3. Wire it into `build_provider` in `main.rs`.
4. Done — every other module is wire-format-agnostic.
### Concurrency
- `Arc<RwLock<HashMap<SessionId, Arc<Mutex<SessionState>>>>>`
per-session mutex so concurrent requests across sessions don't
contend; the map's RwLock is read-mostly.
- Every tool call dispatched serially within a session (parallel
dispatch would require Zed to handle interleaved permission
prompts).
- Provider streams are back-pressured by the consumer (bounded
mpsc channels).
### Self-contained
The crate has no workspace-internal dependencies (no
`cortex-core`, no `cortex-gateway`). Migration to a dedicated
GitHub repo for cross-platform CI / cargo-dist binaries is
Cargo.toml-only.
## Status
- Stages 16 shipped: scaffold, agent loop, tools, modes, session
resume, image input, model picker, three wire formats.

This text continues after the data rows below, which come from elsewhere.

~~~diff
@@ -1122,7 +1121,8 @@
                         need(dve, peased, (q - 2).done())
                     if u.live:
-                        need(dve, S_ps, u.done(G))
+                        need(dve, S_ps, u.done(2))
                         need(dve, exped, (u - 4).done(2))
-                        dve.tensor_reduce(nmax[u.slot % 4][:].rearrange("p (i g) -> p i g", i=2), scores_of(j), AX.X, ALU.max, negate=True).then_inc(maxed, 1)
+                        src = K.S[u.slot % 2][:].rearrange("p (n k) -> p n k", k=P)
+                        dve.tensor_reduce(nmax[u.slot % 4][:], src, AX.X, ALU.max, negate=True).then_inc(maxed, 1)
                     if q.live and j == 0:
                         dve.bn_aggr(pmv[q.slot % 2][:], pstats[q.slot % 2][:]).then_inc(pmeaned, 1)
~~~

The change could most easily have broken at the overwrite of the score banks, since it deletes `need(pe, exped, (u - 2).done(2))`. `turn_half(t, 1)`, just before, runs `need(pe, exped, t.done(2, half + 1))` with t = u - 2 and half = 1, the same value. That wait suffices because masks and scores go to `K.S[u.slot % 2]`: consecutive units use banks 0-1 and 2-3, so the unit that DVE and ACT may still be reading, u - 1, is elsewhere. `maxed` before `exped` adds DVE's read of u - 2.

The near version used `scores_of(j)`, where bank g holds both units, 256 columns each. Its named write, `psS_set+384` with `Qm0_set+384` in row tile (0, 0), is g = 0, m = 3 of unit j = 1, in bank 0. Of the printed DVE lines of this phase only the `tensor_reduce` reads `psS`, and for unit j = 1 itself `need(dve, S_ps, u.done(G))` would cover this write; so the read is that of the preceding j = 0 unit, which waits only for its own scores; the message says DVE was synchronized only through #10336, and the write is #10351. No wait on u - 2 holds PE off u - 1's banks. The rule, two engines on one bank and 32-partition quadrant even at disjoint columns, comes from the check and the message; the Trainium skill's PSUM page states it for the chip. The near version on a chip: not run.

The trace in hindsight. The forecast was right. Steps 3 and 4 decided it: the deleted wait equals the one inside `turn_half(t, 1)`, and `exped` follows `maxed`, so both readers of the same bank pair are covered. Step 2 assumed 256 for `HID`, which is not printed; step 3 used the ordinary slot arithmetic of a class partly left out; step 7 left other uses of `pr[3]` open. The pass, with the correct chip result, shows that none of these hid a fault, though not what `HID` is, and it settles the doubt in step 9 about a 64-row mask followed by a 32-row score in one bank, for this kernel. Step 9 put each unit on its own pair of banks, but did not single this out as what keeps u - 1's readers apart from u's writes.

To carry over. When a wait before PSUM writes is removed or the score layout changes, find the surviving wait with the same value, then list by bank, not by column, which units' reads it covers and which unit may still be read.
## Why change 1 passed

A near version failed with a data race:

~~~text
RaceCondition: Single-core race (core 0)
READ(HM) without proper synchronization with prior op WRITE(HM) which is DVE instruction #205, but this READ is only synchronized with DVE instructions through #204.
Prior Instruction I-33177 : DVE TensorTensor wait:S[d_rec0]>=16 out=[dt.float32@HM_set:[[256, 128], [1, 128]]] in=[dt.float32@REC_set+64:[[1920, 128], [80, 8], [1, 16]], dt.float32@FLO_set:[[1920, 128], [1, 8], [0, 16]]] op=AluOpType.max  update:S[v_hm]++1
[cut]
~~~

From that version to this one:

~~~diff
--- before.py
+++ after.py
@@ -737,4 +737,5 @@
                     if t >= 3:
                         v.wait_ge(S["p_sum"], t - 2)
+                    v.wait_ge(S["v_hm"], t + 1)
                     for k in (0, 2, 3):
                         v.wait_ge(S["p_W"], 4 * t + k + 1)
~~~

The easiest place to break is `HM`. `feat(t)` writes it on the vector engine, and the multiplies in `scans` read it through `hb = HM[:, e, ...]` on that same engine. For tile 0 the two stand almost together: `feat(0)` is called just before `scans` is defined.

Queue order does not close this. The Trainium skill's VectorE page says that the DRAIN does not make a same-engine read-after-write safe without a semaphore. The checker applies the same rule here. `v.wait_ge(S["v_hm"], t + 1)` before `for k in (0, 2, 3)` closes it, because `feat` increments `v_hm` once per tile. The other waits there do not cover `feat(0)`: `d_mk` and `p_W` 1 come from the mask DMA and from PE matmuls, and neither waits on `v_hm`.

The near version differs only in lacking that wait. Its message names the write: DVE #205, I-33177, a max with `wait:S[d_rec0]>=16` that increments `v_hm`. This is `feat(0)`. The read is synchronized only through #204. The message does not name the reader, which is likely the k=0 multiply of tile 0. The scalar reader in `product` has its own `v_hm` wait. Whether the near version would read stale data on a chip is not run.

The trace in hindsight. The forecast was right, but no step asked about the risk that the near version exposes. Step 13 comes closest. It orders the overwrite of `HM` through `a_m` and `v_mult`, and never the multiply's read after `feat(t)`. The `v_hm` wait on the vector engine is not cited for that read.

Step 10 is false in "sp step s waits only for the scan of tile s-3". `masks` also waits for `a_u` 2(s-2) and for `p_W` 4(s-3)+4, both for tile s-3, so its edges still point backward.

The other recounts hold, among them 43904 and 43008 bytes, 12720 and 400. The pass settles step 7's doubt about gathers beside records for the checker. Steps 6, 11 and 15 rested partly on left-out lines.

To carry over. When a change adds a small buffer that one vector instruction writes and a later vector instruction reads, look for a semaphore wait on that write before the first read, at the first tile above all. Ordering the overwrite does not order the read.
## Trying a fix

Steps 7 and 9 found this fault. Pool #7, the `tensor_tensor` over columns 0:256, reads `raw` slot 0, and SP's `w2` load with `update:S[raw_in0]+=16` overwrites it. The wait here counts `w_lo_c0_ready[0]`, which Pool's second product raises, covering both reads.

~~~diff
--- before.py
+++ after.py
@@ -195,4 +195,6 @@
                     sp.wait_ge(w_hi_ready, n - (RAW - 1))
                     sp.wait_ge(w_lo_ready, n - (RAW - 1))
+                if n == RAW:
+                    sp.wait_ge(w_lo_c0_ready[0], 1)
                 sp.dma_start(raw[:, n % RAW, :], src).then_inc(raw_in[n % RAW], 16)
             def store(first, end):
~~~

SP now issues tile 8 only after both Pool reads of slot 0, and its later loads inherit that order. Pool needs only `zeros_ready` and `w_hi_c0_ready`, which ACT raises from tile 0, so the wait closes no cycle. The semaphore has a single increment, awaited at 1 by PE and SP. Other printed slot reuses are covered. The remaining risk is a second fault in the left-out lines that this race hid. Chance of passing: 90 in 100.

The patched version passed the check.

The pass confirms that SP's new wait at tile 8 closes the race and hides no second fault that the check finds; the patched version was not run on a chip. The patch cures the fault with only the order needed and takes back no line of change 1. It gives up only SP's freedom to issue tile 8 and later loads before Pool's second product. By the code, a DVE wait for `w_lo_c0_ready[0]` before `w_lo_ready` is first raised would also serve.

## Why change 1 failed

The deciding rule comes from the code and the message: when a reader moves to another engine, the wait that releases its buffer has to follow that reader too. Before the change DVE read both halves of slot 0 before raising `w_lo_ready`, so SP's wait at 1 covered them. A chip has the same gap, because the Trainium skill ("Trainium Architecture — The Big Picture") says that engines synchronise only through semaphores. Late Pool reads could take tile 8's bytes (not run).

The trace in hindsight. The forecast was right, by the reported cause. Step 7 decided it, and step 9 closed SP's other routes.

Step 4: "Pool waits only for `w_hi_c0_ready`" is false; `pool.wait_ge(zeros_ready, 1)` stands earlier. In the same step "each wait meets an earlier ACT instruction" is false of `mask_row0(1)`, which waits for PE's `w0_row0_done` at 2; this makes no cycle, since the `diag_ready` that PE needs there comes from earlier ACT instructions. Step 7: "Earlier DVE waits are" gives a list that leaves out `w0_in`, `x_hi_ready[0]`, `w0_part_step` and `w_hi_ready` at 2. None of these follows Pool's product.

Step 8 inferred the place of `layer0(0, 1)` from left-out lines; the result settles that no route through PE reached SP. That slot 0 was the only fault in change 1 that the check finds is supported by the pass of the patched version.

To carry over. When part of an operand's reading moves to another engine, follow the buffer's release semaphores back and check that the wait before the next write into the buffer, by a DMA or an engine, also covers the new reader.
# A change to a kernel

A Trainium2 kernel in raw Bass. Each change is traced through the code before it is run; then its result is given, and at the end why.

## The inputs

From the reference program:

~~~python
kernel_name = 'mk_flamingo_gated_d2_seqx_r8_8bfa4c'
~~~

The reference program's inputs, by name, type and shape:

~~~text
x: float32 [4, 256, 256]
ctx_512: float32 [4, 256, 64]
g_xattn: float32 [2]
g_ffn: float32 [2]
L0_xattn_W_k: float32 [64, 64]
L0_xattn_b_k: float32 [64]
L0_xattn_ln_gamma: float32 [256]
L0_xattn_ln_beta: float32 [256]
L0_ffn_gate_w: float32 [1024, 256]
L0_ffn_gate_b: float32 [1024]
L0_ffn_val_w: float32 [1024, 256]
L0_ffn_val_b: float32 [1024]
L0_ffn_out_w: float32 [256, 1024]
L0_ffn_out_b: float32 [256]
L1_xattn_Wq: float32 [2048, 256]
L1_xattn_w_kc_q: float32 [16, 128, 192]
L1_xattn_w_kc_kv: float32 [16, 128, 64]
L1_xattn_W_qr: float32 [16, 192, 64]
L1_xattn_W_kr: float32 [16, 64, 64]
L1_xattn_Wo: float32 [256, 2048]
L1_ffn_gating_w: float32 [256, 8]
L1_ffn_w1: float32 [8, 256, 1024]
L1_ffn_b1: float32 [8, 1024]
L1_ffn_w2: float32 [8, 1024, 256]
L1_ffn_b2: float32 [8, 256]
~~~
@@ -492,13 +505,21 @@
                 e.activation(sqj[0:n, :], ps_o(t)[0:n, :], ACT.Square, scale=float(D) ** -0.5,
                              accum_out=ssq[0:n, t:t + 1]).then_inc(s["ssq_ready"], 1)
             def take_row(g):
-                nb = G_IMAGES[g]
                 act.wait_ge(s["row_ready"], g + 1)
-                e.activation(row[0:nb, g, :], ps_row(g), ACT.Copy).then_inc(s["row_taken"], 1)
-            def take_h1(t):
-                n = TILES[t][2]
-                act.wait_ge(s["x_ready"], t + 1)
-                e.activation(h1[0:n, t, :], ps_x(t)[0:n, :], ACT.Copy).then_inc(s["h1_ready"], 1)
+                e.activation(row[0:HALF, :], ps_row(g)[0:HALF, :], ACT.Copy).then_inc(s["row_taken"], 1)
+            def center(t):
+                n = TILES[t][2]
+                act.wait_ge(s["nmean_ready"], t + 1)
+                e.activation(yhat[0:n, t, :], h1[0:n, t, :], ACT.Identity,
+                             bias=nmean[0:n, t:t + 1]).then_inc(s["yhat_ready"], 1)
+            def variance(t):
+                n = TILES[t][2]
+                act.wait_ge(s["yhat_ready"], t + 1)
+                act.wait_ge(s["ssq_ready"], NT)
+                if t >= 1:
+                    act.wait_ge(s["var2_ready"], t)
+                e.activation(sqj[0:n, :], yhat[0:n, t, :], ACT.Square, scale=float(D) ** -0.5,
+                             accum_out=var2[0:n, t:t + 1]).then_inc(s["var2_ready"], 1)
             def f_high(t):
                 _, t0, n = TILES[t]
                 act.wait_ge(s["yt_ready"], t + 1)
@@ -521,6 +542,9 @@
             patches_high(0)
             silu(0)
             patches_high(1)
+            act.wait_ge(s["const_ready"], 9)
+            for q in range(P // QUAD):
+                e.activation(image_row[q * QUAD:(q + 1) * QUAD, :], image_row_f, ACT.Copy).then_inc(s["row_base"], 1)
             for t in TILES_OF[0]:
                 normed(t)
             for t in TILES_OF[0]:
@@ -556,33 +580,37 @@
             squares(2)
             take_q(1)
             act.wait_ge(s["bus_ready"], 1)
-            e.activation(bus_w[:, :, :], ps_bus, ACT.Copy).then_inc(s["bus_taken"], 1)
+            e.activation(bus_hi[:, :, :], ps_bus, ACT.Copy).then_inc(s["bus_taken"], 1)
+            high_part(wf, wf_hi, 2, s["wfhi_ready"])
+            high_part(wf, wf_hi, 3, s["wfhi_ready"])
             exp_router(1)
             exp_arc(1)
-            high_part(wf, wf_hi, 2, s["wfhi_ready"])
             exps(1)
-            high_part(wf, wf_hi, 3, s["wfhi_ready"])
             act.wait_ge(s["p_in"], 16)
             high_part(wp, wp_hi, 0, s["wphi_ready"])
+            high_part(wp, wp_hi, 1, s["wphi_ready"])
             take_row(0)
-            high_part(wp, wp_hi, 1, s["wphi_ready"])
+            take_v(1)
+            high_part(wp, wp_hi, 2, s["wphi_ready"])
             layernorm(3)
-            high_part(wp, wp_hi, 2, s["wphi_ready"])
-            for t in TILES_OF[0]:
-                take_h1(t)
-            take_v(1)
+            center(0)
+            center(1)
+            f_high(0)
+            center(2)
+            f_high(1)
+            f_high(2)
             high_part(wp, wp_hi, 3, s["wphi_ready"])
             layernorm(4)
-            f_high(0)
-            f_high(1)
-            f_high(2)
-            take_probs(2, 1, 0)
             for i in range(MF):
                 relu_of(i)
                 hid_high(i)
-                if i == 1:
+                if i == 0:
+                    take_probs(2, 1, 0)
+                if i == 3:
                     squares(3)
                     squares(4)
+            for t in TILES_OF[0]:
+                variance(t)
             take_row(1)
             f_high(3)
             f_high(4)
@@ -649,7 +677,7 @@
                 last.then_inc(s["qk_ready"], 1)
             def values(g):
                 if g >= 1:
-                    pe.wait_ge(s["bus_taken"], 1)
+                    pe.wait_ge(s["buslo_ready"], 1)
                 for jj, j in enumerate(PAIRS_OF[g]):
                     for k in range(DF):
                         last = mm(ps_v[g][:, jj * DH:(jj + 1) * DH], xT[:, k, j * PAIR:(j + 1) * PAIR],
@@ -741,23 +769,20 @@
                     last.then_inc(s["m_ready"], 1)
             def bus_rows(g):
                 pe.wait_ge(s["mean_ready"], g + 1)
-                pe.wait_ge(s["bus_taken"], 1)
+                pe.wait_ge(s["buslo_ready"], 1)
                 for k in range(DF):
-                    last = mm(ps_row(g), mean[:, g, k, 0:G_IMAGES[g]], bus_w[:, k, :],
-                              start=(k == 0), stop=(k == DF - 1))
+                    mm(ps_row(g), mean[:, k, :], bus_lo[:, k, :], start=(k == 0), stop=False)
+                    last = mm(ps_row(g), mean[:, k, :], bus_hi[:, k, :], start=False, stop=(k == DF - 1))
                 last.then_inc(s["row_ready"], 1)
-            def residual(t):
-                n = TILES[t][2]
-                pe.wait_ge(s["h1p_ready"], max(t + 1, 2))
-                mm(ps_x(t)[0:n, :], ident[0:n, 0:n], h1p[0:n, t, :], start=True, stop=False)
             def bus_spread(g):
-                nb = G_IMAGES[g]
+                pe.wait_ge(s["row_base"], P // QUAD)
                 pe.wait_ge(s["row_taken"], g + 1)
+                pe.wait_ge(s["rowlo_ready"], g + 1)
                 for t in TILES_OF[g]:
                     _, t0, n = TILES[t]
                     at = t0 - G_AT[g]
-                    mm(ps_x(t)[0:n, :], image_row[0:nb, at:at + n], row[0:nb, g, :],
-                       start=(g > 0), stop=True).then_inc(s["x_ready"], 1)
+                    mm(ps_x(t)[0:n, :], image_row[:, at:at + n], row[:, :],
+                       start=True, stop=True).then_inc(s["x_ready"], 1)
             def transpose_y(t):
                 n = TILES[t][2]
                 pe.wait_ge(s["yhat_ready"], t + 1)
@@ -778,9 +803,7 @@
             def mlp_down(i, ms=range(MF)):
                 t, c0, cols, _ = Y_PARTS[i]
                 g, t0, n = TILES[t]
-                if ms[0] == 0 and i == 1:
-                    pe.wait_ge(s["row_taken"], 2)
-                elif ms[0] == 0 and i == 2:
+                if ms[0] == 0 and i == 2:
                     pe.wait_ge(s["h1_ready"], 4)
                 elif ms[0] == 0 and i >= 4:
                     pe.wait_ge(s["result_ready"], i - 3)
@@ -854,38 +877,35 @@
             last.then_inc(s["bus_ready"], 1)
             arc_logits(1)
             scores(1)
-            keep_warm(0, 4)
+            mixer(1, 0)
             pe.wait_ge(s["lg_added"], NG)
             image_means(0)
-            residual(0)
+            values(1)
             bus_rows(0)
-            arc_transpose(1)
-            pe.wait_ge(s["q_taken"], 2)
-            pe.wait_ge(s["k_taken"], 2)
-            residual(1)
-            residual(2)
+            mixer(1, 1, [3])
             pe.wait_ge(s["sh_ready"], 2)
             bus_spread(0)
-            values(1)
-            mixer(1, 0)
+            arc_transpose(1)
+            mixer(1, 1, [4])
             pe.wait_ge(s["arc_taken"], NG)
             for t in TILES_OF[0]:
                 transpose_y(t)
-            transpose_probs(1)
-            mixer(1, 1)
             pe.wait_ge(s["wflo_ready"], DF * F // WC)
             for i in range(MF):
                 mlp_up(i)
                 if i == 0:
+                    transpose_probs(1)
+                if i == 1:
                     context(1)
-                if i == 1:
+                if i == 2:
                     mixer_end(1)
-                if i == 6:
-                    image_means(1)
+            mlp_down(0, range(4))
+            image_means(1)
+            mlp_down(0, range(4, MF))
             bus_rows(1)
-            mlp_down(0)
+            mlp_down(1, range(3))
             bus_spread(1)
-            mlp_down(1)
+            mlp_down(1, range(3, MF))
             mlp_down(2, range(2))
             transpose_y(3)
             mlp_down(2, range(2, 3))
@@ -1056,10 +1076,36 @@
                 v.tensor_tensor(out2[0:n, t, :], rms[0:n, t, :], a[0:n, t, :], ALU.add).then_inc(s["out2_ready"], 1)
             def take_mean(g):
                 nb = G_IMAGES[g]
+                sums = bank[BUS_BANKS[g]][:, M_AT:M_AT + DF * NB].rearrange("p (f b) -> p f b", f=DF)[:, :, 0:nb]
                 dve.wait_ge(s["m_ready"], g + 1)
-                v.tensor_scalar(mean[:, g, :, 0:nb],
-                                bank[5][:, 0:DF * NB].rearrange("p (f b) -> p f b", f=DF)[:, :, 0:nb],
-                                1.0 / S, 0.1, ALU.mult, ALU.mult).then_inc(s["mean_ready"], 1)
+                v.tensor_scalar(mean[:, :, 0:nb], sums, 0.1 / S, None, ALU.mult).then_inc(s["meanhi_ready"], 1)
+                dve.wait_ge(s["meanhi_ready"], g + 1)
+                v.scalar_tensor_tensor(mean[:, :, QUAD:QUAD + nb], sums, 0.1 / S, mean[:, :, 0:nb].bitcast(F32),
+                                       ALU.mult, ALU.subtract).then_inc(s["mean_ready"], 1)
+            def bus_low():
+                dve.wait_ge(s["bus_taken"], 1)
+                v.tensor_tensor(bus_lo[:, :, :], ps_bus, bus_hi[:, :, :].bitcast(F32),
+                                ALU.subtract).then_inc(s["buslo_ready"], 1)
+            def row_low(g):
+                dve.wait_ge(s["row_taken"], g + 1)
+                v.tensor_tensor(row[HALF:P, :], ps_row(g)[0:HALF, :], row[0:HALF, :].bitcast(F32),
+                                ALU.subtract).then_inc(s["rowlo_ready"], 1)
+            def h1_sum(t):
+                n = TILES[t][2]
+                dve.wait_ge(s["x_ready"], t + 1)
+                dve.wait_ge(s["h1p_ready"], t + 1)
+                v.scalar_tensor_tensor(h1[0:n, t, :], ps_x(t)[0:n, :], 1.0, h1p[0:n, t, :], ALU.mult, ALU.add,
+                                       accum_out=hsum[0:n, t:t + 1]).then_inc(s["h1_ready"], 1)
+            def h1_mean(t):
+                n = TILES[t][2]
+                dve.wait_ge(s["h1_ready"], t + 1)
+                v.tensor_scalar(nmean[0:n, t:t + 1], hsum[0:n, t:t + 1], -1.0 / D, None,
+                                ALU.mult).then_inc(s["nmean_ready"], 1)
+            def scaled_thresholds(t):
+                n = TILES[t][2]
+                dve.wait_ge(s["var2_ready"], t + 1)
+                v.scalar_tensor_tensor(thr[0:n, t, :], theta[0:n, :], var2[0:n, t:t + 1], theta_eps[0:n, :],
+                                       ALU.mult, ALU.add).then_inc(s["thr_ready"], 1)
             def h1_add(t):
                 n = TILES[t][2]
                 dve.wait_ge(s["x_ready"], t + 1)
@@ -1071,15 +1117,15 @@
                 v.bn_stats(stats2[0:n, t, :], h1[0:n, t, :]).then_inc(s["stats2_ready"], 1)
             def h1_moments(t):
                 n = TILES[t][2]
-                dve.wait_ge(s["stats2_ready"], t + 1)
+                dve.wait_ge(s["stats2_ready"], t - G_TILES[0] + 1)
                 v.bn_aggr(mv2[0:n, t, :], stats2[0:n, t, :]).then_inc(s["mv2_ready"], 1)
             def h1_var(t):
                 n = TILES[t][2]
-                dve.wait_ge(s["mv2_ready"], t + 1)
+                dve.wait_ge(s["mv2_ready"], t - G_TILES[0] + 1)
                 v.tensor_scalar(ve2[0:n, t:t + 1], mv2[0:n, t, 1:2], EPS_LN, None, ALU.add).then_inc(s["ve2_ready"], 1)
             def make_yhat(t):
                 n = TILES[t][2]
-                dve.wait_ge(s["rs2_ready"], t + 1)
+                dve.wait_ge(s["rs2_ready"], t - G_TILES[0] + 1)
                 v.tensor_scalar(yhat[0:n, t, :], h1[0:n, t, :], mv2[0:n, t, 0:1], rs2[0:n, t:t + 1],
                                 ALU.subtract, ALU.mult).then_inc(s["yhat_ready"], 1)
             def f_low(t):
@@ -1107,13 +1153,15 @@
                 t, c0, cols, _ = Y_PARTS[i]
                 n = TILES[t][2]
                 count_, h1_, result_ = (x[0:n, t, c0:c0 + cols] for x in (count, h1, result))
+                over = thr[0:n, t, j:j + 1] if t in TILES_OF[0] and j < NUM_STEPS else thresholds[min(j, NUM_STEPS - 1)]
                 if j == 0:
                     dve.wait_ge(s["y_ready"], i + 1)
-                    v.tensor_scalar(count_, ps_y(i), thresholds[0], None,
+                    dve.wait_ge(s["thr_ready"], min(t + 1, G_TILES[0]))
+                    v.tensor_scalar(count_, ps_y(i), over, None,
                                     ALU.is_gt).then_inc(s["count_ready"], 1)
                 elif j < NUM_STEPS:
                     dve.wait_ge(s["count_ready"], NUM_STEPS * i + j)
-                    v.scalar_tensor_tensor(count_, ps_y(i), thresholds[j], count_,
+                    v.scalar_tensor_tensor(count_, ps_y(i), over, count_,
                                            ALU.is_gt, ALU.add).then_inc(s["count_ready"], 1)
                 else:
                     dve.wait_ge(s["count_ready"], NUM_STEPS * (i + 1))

- Stage 8 (RPM + multi-platform CI) tracked in the canonical plan;
Linux x86_64 RPM ships today via the cortex monorepo's Gitea
Actions.
## Contributing
Repository: https://git.lair.cafe/helexa/cortex (`crates/helexa-acp/`).
Issues / PRs welcome. The canonical staged plan is in
`~/.claude/plans/plan-the-per-device-worker-abstract-micali.md` on
the maintainer's machine; the substages 3a3e and 6a/6b that the
canonical plan didn't anticipate are documented in commit messages.
CI: `cargo fmt --check --all`, `cargo clippy --workspace -- -D
warnings`, `cargo test --workspace` must all pass before merge.